Religions, Ethnicities, Identities
Lecture & Discussion Series, 2002-2003, Fall Events

Lectures

Thursday, September 26, 7:00 p.m., Emerson Suites, Phillips Hall
The Cost of National Unity: Lessons for Now from Japanese History

Jane Marie Law, Associate Professor of Japanese Religions and Ritual Studies, H. Stanley Krusen Professor of World Religions, and Director of the Religious Studies Program, Cornell University. Author of Puppets of Nostalgia: The Life, Death, and Rebirth of the Japanese Awaji ningy - o Tradition. Office of Multicultural Affairs Unity Speaker

Wednesday, October 9, 7:00 p.m., Klingenstein Lounge, Egbert Hall
Religion and Nationalism

Henry Munson Jr., Chair and Professor of Anthropology, University of Maine.
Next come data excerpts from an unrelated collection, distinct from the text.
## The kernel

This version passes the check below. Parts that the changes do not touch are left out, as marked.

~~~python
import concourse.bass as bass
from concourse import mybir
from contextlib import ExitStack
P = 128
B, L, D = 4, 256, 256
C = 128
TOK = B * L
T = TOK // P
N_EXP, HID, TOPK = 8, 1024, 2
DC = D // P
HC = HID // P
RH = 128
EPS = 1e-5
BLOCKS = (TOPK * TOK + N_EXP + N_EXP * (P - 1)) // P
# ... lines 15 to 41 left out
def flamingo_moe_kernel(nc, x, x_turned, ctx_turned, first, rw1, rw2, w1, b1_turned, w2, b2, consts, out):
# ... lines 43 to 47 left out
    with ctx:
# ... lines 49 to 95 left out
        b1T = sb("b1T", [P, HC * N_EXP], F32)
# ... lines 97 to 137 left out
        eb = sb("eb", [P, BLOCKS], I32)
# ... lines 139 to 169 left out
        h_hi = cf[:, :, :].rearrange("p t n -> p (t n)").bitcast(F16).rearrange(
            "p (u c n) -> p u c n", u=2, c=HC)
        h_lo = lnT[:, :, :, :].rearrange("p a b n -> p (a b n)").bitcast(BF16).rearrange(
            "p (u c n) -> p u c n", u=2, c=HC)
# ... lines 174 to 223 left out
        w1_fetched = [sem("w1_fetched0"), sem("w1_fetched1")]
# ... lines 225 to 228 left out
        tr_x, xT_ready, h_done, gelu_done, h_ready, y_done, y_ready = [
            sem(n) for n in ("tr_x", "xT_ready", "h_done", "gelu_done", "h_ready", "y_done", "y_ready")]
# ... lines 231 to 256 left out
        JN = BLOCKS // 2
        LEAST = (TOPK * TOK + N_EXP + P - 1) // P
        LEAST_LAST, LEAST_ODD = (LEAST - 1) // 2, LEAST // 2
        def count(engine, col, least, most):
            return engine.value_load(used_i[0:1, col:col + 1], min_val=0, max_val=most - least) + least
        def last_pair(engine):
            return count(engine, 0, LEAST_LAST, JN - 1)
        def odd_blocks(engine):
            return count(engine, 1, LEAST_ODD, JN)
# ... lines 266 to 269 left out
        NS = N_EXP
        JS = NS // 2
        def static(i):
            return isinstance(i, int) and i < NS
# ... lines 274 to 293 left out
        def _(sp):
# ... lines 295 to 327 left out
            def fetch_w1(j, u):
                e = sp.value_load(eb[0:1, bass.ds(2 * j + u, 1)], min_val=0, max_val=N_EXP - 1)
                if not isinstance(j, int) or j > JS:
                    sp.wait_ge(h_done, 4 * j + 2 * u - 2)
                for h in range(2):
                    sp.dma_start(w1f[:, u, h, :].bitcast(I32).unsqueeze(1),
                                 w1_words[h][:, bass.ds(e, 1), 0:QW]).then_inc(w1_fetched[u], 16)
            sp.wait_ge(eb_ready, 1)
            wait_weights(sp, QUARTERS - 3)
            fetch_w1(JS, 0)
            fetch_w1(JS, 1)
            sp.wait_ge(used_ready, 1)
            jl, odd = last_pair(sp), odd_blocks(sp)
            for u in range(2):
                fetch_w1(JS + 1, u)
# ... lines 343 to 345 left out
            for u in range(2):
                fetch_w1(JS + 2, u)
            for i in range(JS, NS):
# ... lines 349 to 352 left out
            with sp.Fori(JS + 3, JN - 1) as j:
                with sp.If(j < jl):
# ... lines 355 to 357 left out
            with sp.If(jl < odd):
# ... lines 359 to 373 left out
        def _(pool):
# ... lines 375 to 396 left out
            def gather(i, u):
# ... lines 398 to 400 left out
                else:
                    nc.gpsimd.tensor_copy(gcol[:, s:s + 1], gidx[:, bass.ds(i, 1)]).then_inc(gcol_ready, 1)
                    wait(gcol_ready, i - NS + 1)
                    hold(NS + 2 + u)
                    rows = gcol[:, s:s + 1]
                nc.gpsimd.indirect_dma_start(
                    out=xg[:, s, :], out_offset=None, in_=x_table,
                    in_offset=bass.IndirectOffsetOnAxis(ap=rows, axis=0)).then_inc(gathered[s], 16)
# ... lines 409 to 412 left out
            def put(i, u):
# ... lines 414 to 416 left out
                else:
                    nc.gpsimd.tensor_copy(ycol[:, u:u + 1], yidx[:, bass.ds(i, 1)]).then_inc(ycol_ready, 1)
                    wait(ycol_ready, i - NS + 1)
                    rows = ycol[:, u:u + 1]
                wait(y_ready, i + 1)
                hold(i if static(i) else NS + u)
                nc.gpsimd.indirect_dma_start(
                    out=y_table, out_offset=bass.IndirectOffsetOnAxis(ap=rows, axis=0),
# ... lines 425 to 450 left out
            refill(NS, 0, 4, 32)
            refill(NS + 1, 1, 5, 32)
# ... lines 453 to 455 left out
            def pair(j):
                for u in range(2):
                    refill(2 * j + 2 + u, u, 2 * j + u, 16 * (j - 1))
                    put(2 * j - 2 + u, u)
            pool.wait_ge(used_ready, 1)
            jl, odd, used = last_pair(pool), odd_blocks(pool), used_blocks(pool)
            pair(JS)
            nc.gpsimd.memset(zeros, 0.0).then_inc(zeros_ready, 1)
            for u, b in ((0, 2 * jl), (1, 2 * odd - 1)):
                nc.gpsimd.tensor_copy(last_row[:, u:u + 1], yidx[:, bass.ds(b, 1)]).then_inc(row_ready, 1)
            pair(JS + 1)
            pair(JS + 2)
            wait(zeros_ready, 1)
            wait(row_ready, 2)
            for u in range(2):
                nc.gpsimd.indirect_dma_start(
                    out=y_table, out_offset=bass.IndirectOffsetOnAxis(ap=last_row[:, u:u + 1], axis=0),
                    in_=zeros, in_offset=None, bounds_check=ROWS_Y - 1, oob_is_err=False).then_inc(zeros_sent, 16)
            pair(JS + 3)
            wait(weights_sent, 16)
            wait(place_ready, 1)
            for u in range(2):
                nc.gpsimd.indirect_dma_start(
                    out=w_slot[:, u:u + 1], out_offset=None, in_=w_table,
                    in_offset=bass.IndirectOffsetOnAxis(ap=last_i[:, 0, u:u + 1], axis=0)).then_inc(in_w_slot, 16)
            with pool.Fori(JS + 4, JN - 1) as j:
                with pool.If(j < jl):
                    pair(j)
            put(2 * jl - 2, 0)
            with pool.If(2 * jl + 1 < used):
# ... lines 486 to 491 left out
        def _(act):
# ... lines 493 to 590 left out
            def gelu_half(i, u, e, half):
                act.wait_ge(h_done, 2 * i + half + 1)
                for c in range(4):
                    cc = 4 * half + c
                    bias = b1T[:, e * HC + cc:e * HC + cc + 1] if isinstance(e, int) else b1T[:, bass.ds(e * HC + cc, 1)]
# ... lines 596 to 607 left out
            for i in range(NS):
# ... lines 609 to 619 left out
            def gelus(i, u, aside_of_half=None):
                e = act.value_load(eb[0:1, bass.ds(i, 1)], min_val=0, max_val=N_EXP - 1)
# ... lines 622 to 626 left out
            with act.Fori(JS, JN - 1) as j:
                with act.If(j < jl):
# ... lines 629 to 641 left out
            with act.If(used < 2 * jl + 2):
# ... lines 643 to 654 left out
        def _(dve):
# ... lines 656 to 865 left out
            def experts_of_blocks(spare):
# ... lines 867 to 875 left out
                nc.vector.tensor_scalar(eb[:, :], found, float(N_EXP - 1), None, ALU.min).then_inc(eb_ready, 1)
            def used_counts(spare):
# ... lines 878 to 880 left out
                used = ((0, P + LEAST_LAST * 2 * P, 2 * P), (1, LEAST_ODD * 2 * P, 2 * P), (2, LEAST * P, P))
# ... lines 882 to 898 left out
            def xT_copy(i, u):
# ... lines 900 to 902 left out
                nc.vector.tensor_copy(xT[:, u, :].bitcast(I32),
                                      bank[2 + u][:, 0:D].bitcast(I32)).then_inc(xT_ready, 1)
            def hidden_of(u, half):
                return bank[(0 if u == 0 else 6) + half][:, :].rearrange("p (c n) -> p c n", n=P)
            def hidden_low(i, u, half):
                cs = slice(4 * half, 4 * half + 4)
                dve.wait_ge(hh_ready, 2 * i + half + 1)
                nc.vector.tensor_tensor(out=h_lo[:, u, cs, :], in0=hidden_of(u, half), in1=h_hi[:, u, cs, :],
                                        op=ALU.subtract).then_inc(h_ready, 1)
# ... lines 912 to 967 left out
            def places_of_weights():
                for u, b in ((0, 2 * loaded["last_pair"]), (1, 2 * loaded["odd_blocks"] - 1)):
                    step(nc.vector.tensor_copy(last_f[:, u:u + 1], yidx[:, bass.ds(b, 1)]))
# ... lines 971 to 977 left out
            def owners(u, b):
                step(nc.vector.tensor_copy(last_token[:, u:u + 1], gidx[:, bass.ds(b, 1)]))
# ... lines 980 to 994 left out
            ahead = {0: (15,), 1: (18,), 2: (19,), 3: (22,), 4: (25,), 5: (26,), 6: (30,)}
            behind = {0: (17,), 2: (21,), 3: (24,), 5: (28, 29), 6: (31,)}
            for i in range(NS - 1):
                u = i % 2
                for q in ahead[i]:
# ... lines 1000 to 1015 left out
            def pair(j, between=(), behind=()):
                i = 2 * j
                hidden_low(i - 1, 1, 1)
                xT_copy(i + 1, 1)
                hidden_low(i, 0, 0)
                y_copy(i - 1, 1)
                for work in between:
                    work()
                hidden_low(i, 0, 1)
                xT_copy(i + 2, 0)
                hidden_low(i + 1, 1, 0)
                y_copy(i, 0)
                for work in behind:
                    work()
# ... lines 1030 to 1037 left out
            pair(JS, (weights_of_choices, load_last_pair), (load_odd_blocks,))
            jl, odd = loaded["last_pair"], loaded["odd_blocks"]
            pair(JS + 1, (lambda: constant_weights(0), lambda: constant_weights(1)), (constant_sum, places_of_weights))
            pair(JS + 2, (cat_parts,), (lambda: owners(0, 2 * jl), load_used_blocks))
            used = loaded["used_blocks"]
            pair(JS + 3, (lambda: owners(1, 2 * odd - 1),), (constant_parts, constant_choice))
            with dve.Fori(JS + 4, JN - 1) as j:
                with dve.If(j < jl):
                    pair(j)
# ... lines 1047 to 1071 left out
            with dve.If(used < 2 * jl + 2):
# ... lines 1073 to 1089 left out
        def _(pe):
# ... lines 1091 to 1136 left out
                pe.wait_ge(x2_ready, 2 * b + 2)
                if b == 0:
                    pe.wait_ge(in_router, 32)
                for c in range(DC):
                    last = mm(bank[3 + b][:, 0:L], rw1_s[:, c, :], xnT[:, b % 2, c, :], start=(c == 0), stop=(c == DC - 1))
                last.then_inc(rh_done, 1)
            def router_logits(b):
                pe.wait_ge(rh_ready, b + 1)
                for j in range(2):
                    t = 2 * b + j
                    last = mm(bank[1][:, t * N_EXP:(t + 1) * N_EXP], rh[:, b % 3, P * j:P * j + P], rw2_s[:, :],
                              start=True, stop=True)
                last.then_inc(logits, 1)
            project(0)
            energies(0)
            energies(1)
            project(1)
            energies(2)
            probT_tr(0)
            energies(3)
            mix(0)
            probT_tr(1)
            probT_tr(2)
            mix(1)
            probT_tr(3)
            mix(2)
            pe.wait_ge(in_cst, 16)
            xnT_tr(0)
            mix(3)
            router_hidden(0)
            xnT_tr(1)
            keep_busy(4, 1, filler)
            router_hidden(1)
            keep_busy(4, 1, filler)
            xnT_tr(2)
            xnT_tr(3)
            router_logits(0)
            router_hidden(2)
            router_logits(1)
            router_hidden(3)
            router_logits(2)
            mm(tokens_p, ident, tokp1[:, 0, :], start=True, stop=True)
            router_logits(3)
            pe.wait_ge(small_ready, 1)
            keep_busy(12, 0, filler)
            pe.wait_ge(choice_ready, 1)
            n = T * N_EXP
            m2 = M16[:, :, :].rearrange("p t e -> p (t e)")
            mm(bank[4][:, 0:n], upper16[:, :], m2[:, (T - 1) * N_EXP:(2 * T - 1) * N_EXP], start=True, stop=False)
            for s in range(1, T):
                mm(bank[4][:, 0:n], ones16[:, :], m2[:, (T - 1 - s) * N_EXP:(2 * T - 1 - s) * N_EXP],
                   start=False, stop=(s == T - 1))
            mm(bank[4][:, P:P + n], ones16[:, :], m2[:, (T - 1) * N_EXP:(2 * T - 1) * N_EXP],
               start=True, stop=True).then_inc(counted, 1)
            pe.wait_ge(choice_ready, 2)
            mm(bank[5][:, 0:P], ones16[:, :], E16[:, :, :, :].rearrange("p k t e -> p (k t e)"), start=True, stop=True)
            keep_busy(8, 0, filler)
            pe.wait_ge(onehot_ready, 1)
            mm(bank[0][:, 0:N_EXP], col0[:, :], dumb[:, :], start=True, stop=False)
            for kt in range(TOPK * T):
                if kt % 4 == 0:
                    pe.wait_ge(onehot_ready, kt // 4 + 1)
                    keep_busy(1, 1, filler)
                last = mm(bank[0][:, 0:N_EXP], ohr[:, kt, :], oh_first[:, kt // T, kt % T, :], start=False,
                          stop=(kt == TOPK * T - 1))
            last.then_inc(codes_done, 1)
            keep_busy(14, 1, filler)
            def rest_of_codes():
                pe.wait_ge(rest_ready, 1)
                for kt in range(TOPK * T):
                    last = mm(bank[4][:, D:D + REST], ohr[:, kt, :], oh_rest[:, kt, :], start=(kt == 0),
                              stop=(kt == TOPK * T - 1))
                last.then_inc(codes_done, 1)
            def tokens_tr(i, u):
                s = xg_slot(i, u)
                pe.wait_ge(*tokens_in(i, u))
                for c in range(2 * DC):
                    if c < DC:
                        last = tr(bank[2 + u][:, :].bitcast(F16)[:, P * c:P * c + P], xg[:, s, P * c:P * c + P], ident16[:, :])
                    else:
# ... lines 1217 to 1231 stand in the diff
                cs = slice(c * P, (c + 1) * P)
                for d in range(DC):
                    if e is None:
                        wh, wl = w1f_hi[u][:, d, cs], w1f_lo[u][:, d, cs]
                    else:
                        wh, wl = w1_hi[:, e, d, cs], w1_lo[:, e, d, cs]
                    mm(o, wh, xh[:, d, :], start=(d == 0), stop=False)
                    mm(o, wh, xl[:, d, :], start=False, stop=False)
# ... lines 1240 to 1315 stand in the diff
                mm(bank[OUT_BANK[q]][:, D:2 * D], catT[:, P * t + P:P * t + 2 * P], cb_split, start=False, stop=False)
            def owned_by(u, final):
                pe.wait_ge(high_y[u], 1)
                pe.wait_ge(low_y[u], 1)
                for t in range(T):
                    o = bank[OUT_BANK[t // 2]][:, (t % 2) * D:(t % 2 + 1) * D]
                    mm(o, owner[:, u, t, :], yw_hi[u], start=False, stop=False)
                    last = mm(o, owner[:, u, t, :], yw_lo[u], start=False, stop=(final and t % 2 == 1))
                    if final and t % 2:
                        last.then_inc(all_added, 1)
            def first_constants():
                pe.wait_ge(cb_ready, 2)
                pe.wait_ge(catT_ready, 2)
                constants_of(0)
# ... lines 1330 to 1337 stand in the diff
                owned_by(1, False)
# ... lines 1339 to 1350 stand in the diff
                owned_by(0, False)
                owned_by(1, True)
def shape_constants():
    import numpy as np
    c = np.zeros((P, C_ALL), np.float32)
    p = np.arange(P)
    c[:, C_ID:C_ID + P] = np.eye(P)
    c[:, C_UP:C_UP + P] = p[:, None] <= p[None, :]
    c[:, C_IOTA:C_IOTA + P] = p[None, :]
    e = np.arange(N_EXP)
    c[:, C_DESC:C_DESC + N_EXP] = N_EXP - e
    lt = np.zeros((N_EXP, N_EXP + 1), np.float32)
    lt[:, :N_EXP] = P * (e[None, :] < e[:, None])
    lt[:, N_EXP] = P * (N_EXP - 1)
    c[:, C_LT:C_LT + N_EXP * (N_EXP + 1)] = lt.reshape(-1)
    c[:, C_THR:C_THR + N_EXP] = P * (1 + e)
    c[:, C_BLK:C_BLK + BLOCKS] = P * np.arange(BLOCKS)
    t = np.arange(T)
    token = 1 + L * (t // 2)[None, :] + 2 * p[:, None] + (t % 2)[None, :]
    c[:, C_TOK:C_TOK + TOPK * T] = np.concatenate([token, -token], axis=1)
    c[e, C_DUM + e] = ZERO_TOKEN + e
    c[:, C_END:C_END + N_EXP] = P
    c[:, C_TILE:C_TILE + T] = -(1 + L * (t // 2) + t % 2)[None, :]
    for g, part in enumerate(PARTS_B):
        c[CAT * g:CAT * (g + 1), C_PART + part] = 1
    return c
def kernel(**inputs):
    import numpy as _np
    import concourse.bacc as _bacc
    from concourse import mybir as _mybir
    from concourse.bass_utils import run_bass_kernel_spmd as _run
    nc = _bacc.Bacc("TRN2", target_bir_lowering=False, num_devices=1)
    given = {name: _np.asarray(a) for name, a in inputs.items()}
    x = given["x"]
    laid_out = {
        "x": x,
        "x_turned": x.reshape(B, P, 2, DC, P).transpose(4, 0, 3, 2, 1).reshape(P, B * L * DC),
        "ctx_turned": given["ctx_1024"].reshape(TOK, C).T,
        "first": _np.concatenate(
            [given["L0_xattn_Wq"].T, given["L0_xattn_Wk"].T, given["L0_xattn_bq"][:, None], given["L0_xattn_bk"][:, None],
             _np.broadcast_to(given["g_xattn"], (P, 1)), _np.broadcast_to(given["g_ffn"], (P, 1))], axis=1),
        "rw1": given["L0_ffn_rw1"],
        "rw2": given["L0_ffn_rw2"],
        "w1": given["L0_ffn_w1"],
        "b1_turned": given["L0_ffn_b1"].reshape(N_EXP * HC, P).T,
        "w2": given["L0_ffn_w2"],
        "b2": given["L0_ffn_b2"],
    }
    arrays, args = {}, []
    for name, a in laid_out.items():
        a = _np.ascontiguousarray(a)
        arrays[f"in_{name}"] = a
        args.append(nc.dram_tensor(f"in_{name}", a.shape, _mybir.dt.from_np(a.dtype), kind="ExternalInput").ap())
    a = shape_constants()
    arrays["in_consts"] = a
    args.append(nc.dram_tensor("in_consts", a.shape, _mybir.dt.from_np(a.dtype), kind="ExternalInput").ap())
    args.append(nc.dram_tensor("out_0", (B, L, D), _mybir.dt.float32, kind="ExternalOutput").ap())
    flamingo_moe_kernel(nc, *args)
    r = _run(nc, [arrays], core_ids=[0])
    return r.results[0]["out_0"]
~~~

Author of Islam and Revolution in the Middle East.

Thursday, November 7, 7:00 p.m., Klingenstein Lounge, Egbert Hall
Civilizational Thinking and Modernity: Crisis of Cultural Narratives in Islamic Societies

Ali Mirsepassi, Professor and Associate Dean, Gallatin School of Individualized Study, New York University. Author of Intellectual Discourse and the Politics of Modernization: Negotiating Modernity in Iran.


Film and Video Screenings

All screenings will be in Park Hall Auditorium and will be followed by panel discussions moderated by Gina Marchetti.

Tuesday, September 24, 5:30 p.m.
Sansho Dayu (1954)
Directed by Kenji Mizoguchi
In this exquisitely crafted masterwork set in feudal Japan, a provincial governor is exiled, his wife forced into prostitution, and his children sold into slavery. The film’s aesthetic treatment of time and space comments on the qualities of mercy, forgiveness, compassion, and fortitude from a Buddhist perspective.

Monday, September 30, 7:00 p.m.
Two Screenings cosponsored by Hillel and the Jewish studies program

Mah-Jongg: The Tiles That Bind (1998)
Produced and directed by Bari Pearlman and Phyllis Heller
This light-hearted yet deeply moving documentary portrays the Asian American and Jewish American women who play the centuries-old Chinese tile game. Exploring the shared experiences of the players and their families, it reveals how the game connects seemingly unlike individuals, spanning generations, continents, and cultures.

The Jew in the Lotus (1998)
Produced and directed by Laurel Chiten
In 1990 eight Jewish delegates traveled to Dharamsala, India, to meet with the exiled Dalai Lama and share the secret of Jewish spiritual survival in exile. Writer Rodger Kamenetz, invited along to chronicle the event, unexpectedly began an intense personal journey that led him back to his Jewish roots. Chiten’s documentary focuses on Kamenetz’s odyssey of suffering and the role of spirituality as a universal theme.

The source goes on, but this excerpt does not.